**Supplied data**
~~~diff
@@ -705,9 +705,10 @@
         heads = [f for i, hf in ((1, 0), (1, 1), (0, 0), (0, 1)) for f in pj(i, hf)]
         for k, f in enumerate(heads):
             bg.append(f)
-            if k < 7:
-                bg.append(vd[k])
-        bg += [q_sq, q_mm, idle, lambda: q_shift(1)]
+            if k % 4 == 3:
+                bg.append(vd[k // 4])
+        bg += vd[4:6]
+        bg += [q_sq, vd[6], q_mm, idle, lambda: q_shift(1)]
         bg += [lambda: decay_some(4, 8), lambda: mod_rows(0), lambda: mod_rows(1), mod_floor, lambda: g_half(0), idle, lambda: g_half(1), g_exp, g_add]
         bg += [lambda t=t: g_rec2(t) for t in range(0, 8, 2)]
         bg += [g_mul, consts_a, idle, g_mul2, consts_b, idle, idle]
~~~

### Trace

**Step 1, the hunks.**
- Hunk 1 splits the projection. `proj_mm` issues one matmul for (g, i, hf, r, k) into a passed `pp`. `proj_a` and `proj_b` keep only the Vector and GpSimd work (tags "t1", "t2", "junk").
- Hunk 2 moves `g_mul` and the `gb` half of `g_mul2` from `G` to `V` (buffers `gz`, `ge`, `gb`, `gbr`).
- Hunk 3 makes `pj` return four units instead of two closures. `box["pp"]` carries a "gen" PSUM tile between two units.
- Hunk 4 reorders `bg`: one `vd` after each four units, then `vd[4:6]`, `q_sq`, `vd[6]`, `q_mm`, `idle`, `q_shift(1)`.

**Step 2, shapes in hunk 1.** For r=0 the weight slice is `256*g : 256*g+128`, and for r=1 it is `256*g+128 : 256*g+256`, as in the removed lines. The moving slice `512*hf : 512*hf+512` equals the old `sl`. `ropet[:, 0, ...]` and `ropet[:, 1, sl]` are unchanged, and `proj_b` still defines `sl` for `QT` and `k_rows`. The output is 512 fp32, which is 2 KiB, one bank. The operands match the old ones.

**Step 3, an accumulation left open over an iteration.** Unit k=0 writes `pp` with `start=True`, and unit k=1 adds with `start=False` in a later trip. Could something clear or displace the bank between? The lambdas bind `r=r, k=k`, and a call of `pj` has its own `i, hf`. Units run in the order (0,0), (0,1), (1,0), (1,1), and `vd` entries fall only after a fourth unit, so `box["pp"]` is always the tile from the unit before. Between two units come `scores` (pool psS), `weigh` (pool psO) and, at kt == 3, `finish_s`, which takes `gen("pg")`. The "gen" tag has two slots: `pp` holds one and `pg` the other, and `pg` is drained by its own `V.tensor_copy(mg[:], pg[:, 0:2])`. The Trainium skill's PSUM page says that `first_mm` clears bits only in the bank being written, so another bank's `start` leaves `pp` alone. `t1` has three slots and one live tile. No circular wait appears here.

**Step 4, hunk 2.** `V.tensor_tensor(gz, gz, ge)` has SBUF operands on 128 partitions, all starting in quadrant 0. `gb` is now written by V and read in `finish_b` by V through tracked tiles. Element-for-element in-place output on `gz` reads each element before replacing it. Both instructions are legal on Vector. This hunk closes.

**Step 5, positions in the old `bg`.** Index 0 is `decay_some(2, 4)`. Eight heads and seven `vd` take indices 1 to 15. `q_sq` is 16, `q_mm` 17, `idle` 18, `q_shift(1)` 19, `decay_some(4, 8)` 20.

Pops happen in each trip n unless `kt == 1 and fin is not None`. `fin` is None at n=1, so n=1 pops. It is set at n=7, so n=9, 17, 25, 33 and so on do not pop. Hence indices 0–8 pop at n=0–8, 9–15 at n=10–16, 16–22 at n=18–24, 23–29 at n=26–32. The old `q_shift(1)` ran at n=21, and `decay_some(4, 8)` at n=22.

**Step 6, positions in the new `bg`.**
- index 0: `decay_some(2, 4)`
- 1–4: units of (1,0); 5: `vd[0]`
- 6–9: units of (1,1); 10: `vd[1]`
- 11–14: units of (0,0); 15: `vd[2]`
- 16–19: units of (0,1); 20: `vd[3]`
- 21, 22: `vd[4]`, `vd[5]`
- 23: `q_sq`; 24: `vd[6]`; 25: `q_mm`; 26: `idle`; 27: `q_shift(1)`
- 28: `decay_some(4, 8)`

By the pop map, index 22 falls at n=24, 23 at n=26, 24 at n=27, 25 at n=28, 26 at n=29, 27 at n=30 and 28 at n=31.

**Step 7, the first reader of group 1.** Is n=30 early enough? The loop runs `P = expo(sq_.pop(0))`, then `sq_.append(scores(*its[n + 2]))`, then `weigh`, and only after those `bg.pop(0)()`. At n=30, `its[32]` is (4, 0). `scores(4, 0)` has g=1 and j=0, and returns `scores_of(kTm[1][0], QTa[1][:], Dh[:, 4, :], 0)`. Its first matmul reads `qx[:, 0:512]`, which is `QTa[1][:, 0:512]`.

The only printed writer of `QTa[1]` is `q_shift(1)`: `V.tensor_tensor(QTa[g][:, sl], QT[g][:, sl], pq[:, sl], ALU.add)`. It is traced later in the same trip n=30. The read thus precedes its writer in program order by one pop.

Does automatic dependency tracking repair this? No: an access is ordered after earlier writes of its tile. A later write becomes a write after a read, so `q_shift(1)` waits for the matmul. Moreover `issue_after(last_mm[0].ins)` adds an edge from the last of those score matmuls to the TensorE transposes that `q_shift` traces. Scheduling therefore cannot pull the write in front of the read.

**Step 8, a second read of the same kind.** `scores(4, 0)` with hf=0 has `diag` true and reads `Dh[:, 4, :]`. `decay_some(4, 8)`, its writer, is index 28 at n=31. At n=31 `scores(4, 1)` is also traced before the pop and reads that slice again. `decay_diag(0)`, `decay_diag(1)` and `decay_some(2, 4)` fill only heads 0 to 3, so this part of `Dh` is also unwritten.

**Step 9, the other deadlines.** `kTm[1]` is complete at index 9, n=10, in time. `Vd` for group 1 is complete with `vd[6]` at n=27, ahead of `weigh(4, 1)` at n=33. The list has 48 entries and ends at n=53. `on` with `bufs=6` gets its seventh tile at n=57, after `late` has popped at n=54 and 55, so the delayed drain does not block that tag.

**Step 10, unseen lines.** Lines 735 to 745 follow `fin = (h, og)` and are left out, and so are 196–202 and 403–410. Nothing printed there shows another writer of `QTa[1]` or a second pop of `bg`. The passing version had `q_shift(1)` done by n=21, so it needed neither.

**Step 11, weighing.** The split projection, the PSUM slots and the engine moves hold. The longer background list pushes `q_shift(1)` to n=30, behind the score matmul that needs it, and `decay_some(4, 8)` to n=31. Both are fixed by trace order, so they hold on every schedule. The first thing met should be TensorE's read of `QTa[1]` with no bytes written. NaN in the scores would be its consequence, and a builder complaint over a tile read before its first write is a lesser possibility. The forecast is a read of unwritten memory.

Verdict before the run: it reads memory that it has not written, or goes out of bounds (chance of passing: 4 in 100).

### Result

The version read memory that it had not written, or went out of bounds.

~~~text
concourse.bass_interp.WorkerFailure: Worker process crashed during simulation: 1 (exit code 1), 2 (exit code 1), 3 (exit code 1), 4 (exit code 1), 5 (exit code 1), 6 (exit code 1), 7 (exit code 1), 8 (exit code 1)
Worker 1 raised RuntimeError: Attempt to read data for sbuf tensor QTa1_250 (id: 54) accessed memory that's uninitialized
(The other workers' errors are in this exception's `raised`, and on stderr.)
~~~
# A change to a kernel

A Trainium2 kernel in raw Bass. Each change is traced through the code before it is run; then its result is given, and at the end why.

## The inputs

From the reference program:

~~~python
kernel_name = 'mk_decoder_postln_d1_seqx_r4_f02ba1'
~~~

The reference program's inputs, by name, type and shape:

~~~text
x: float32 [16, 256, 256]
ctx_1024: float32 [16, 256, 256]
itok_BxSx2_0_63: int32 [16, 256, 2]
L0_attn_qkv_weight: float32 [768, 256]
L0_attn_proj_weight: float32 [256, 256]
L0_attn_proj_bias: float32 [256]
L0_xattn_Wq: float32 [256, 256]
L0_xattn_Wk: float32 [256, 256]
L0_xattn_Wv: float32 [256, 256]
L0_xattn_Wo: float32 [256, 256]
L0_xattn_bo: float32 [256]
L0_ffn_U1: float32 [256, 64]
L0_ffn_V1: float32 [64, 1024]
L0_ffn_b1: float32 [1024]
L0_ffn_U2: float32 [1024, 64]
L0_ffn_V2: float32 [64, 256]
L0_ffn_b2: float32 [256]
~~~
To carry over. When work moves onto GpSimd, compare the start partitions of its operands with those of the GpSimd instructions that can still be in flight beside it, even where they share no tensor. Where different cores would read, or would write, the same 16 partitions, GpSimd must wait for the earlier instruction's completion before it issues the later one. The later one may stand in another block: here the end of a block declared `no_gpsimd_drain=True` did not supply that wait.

**What the task requires**
The required output is a copy of each line in the records where the string "bounds" occurs.

**Task output**
Verdict before the run: it reads memory that it has not written, or goes out of bounds (chance of passing: 4 in 100).
The version read memory that it had not written, or went out of bounds.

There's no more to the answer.